Successions cannot continue long. They are intended to be short-lived. Our law emphatically limited their duration to one year, and if necessity demanded their prolongation, required the executor or administrator to obtain special permission from the court to continue his functions another year. They now continue in office until the estate is finally wound up. And it would avoid infinite confusion and great ultimate loss, if the probate courts would uniformly enforce the requirements for early settlement, although their enforcement would sometimes occasion present and immediate losses.
And if they are not perpetual, our law would be singularly defective if it did not determine when they do end. Their termination is fixed at the time when, all the debts appearing to be settled by a final account of their representative, the heirs are put in possession of the hereditary effects by a judgment of court, or when, the debts not being all paid, and the final account of the representative of his gestión being homologated, the heirs, nemine obstante, are put in possession by a judgment. In that case, provision is made for the compulsory payment of the unsatisfied debts, for which each heir is bound for his virile share.
In this case, the unpaid debts, with their attendant mortgages, were expressly assumed by the purchaser of the common propeity, each heir, relieving himself to the extent of his share, of that virile contribution, the liability for which attached the moment he was put in possession. The succession ceased when the judgment putting the heirs in possession was executed, and the property thenceforth became their common property as owners, and passed to their vendee, subject to whatever rights creditors of each individual heir had acquired.
*512It is supposed, we infer from the tenour of the argument, that the nullity of the decree of sale made by the Second Court strikes the actual sale made by the heirs with an incurable infirmity.

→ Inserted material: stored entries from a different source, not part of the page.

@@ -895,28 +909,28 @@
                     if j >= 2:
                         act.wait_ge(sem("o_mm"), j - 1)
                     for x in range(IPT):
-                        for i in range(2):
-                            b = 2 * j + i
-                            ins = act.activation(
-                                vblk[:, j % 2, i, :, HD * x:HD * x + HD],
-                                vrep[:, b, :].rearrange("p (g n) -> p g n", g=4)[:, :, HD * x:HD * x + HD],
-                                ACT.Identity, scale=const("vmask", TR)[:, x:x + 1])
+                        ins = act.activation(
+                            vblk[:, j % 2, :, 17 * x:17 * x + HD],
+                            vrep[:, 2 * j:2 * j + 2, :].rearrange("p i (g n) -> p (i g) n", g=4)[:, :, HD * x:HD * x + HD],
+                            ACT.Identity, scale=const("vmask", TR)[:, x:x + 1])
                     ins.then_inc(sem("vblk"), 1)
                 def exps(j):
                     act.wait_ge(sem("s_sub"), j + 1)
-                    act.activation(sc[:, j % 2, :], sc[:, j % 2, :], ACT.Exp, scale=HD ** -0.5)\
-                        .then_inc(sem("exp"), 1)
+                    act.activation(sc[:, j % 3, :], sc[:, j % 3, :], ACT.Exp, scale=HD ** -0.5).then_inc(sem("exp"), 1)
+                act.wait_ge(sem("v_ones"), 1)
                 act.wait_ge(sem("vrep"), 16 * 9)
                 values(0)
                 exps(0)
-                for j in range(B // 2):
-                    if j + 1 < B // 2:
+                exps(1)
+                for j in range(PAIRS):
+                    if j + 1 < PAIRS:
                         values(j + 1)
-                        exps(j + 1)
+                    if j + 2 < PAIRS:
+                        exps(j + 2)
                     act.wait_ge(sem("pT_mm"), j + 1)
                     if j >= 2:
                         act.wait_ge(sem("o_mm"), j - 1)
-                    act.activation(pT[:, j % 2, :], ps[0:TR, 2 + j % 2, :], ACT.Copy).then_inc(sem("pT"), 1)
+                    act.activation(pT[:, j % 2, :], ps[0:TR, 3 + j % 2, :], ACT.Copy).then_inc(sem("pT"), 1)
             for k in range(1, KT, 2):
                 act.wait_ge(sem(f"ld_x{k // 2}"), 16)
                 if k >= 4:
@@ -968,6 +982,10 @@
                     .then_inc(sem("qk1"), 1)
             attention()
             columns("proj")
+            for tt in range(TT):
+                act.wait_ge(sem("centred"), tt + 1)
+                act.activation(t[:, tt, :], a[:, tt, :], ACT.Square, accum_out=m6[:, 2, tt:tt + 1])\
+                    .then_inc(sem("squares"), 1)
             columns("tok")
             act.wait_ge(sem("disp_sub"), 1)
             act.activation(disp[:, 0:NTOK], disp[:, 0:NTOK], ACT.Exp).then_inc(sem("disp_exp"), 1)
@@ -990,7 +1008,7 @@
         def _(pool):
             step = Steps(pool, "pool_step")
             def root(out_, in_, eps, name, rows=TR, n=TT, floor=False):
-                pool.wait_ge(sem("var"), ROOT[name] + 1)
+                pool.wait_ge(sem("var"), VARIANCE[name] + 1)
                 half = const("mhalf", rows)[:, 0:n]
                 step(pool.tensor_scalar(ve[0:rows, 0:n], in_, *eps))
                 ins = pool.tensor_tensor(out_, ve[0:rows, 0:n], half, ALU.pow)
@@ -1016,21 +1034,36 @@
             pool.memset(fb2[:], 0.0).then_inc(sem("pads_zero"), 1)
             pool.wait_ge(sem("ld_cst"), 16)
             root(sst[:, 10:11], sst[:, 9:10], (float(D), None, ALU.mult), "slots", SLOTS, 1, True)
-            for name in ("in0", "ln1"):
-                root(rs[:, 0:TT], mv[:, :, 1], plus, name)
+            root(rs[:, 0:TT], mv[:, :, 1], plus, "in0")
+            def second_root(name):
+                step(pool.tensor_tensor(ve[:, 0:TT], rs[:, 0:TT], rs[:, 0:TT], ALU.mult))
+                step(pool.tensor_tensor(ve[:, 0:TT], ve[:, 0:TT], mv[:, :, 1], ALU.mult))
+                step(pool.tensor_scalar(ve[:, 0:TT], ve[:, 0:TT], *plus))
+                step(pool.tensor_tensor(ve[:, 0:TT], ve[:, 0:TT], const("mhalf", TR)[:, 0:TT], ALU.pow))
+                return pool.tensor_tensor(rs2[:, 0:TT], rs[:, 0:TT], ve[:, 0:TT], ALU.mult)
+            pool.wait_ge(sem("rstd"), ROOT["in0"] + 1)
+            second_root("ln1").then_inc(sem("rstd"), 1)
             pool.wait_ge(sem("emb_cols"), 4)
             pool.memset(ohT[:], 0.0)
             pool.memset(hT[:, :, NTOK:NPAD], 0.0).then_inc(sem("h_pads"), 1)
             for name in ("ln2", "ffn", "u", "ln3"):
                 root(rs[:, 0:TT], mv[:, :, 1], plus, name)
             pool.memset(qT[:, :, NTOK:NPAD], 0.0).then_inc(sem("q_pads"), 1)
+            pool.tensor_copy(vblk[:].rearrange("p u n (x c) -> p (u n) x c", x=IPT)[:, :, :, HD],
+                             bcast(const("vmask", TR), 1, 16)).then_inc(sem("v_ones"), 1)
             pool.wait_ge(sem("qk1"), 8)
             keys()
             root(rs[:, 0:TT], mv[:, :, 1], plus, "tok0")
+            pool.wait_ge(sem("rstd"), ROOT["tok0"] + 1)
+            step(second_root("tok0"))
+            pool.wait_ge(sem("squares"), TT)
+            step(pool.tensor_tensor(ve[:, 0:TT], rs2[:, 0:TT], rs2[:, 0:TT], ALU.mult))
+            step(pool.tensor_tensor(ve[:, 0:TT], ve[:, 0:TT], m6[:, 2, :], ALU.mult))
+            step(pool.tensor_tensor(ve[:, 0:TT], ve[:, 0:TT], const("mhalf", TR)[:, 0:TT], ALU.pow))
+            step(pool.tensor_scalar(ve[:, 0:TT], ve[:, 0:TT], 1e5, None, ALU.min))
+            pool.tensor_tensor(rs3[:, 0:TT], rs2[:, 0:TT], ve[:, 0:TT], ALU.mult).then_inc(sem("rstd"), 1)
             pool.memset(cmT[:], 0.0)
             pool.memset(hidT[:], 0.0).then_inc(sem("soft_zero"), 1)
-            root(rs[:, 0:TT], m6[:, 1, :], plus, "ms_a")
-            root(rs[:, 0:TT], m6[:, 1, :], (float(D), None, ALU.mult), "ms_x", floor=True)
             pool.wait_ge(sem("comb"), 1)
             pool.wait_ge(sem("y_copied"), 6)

It is not so. The heirs were all majors. Irrespective of any judgment, they united in a sale of the property which they owned. They had a perfect, legal right to sell, and they did sell, but that sale did not destroy or affect tho mortgages a’ready existing against each of them. The creditor, with the lien resulting from recording his judgment, has the same recourse that he has against any other judgment debtor, who has made a voluntary sale of the property affected by such mortgage. Therefore,
It is ordered that the judgment of the lower court is avoided and reversed, and that the rule of the heirs and the purchaser is dismissed at their costs, and that the opponent have and recover of them the costs' of this appeal.